- Born: 9 February 1932 Lyon, France
- Died: 6 March 2023 (aged 91) Mouans-Sartoux
- Education: École Centrale Paris Massachusetts Institute of Technology
- Occupations: Founder of Accor, president of the Institute Paul Bocuse
- Relatives: Gilles Pélisson (nephew)

= Gérard Pelisson =

French businessman (1932–2023)

Gérard Pélisson (9 February 1932 – 6 March 2023) was a French hotelier and businessman who was the co-founder of the Accor Group, and president of the Institut Paul Bocuse.

== Early life ==
Pelisson was born in Lyon in 1932 and obtained his engineering diploma from the École Centrale Paris in 1955. He was a graduate of Massachusetts Institute of Technology (MIT) in Boston.

== Career ==
Pelisson co-founded the hospitality company the Accor Group.

In September 2008, he wrote, together with Paul Dubrule, the history of the adventure of Accor Group published in the Harmony of the Accor Group by Transversales Éditions. As one of the supporters of Charles Millon, he was a Patron of the International School of Business and Development 3A in 1993.

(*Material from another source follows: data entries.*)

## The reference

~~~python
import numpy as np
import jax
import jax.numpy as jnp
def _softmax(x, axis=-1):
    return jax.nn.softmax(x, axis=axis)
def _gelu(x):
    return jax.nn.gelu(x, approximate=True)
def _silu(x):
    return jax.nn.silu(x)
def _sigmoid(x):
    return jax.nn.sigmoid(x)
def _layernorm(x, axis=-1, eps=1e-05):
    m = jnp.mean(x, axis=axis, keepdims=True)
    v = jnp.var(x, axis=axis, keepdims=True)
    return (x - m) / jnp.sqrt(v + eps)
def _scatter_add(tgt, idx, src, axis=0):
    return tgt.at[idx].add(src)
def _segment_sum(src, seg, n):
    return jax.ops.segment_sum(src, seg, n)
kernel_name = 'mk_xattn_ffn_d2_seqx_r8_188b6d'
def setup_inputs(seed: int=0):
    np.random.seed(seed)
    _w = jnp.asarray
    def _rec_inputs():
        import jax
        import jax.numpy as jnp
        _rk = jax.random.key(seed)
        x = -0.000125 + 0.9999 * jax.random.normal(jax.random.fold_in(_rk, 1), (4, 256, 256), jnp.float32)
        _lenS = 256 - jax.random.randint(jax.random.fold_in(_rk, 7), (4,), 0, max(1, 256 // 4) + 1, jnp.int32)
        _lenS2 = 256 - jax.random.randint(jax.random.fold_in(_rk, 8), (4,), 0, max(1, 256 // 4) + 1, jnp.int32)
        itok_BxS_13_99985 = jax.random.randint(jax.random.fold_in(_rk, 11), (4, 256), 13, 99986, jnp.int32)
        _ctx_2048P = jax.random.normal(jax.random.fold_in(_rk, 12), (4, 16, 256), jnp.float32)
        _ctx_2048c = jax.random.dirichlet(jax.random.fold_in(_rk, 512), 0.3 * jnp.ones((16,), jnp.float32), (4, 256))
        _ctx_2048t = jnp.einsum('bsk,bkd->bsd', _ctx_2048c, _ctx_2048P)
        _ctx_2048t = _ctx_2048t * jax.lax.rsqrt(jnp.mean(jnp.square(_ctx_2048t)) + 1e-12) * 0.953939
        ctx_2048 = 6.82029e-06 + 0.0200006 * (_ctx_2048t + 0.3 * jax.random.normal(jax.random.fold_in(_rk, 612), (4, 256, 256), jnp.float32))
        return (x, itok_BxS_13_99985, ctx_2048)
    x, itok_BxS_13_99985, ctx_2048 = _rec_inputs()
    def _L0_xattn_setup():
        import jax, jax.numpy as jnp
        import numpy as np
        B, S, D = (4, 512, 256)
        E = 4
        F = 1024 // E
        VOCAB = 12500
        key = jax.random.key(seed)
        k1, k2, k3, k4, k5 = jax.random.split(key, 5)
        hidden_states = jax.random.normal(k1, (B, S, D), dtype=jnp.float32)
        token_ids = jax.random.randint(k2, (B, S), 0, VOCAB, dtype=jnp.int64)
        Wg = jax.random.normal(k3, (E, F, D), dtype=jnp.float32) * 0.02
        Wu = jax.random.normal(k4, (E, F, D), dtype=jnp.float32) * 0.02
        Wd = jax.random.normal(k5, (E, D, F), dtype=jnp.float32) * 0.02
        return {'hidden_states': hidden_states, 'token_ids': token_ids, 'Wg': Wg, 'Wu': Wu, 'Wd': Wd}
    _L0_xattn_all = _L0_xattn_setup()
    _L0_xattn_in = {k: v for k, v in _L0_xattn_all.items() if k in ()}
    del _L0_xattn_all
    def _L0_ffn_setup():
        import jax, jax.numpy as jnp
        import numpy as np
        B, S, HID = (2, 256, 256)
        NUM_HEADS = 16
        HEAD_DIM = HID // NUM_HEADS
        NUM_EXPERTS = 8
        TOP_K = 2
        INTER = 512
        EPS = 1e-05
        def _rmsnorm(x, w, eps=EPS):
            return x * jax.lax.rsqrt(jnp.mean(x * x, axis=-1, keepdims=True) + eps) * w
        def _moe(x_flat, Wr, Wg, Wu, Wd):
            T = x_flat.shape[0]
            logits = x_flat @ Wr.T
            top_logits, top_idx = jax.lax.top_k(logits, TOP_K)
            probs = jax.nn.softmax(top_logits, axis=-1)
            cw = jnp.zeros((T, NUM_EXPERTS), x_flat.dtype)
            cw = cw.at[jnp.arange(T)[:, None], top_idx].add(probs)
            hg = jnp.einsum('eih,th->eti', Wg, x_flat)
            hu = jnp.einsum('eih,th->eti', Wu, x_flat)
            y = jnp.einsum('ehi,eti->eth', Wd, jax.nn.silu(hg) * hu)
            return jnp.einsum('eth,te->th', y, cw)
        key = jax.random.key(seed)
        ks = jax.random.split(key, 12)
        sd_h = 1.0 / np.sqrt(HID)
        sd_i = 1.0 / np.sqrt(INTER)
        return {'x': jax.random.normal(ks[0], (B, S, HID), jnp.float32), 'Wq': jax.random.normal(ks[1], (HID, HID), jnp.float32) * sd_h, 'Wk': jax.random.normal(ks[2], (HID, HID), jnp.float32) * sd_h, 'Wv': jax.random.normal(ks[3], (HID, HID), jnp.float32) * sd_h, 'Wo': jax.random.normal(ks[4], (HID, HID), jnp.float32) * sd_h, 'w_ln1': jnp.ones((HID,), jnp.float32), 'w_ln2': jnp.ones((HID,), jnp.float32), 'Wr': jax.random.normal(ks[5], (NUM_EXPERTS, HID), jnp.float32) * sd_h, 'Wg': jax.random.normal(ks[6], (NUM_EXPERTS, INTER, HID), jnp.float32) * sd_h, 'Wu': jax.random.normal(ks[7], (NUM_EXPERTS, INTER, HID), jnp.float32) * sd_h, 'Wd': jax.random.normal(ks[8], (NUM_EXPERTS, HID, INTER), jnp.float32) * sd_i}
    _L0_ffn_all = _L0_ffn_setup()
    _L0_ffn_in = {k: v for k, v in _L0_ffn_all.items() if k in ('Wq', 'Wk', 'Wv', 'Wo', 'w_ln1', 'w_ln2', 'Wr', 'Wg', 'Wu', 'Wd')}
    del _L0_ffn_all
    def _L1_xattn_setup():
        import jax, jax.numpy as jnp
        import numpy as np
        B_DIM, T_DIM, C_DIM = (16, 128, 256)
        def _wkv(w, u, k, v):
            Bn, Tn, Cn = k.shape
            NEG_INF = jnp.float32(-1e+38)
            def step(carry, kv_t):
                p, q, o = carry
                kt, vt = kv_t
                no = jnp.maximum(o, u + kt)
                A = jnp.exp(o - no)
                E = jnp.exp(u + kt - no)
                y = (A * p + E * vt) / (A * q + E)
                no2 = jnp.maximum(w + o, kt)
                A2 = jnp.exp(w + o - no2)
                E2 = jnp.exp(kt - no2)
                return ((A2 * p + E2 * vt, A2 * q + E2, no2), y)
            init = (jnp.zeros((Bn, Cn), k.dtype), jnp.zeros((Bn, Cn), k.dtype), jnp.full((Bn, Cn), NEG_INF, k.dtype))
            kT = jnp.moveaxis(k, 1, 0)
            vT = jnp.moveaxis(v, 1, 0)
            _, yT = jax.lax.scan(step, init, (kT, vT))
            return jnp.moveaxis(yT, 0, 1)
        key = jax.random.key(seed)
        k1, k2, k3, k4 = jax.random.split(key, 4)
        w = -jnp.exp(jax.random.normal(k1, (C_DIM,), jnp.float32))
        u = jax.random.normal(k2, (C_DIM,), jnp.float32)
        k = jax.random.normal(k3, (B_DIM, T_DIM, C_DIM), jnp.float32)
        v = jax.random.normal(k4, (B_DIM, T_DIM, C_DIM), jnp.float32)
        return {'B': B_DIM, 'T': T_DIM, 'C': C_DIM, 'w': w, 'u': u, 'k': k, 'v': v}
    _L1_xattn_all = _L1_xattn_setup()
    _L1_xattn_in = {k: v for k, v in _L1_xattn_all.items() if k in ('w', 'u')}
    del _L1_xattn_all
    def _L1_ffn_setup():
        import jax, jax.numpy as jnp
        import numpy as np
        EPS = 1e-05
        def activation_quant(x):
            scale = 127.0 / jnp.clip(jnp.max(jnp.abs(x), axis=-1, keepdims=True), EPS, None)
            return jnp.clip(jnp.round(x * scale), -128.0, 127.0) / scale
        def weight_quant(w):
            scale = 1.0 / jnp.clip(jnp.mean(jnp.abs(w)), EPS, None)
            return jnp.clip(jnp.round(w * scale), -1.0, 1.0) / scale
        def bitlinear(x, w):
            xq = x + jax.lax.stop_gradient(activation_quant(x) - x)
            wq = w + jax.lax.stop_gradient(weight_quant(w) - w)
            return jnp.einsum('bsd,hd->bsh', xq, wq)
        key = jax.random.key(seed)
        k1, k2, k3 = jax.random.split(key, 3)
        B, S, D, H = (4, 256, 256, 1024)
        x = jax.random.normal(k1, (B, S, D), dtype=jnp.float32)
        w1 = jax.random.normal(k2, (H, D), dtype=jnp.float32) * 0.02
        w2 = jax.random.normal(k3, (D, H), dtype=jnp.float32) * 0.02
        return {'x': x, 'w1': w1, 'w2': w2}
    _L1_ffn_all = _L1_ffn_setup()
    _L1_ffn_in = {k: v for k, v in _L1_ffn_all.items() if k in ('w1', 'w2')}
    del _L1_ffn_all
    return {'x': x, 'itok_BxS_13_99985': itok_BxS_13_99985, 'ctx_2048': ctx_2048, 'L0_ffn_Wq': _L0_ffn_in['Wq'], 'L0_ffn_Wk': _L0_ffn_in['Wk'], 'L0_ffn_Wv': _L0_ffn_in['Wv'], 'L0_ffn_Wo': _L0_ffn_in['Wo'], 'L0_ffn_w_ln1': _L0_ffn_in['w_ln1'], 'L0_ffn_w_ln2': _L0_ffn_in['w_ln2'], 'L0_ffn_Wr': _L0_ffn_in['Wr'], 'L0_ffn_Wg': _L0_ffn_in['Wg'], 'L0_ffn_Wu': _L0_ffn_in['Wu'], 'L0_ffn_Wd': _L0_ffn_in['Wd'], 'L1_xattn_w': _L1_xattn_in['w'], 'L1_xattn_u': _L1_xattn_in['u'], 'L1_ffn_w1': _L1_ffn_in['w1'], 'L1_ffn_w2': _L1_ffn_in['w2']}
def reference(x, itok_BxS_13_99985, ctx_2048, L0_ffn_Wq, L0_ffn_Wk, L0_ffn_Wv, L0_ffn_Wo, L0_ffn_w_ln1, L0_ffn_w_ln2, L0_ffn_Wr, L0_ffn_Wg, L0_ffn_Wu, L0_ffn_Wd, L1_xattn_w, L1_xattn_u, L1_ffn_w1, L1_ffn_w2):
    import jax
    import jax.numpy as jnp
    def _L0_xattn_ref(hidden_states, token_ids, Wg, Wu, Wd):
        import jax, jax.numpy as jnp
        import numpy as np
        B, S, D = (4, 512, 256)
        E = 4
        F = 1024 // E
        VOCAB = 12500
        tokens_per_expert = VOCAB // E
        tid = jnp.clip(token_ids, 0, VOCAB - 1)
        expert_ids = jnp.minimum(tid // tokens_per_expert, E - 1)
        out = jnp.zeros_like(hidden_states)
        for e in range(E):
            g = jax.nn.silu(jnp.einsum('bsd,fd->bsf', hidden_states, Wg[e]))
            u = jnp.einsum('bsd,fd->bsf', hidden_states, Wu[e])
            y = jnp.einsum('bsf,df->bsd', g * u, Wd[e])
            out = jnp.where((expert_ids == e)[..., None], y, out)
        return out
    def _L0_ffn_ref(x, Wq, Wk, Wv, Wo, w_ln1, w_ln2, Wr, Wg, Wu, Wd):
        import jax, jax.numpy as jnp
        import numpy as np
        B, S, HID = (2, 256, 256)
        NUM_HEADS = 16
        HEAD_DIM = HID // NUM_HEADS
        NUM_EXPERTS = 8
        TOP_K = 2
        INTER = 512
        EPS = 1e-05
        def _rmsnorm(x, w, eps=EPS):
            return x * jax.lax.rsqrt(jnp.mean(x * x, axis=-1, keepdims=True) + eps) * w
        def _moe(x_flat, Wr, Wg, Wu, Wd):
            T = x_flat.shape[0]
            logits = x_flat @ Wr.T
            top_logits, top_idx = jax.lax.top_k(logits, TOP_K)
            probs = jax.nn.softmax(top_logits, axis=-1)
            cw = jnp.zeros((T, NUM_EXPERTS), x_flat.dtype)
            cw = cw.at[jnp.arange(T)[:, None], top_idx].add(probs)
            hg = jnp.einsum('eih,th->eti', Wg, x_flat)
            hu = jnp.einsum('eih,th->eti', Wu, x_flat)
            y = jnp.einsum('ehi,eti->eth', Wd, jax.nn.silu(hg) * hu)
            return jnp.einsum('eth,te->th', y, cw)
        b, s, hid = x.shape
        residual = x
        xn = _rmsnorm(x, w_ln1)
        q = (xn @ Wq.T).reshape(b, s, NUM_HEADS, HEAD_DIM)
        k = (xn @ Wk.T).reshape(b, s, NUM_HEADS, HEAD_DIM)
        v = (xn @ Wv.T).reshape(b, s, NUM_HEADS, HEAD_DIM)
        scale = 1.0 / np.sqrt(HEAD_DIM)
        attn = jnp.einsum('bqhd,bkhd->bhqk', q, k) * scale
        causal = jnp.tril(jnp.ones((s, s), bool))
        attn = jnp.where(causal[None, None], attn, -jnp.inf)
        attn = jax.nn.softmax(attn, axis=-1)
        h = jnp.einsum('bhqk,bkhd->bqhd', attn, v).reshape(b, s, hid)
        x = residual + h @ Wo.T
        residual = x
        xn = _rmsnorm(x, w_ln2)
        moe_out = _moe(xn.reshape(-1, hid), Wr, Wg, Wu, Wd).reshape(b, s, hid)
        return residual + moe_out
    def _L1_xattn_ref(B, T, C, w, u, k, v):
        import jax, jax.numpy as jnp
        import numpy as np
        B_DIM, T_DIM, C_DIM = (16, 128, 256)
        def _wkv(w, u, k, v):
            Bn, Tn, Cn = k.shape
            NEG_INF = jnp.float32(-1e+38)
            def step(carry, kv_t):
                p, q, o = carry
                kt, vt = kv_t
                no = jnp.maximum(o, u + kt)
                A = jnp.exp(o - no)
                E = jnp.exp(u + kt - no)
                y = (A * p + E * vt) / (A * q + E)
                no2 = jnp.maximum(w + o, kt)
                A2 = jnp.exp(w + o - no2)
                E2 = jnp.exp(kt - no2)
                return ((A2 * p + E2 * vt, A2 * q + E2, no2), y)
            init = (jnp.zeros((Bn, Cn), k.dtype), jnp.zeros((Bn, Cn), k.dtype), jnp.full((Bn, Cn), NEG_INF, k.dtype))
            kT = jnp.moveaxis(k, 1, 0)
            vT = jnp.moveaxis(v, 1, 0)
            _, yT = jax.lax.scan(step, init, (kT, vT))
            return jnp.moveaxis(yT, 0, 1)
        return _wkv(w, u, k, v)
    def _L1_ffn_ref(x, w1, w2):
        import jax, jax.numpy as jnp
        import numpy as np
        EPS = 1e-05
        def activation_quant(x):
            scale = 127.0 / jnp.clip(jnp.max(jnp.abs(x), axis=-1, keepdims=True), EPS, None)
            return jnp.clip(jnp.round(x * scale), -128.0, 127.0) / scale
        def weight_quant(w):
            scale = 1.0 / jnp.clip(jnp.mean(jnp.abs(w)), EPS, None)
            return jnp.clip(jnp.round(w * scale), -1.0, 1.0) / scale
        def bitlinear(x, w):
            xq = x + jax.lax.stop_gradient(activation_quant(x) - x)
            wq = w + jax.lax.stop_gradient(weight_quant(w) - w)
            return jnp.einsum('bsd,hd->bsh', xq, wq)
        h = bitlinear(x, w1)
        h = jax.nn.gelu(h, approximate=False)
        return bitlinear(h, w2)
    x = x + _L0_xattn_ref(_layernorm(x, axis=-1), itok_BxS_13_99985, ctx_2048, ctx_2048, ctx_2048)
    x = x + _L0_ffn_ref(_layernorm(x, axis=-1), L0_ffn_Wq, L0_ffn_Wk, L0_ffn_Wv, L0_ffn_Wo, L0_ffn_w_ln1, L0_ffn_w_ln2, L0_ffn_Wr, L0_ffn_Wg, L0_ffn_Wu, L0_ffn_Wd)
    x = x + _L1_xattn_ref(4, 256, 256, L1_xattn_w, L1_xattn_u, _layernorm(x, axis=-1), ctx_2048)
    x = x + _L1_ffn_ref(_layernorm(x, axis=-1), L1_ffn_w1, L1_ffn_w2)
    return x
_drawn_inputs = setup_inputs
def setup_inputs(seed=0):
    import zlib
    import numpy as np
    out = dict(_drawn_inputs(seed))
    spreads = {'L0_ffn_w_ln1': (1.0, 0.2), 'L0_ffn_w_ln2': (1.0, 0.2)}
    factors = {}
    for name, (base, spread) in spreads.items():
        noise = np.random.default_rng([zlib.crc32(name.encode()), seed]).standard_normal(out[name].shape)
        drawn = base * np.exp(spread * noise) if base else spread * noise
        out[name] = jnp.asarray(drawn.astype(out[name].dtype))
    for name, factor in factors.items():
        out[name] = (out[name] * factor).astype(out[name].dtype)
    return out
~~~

Pelisson was president of the Union des Français de l'Étranger from 1997–2023.

On 27 January 2011, he delivered a press conference concerning the reasons the Accor Group left Tunisia 3 years before. In his words, he mentioned "In Tunisia, we were forced, for example, to buy for 7 million euros a run-down hotel that was completely worthless, in order to allow the bank to list that sum as an asset. This is no longer possible".

==Bibliography==
Le Bonheur d'entreprendre, de Novotel à Accor (Undertaken Happiness): a great human adventure, Jean-Philippe Bozek, 2010 ed. (history of Gérard Pélisson and Accor Group written in the form of a fictionalized biography).

== Death ==
On 6 March 2023, Pelisson died at the age of 91. Business executive and President of TF1 Gilles Pélisson is his nephew.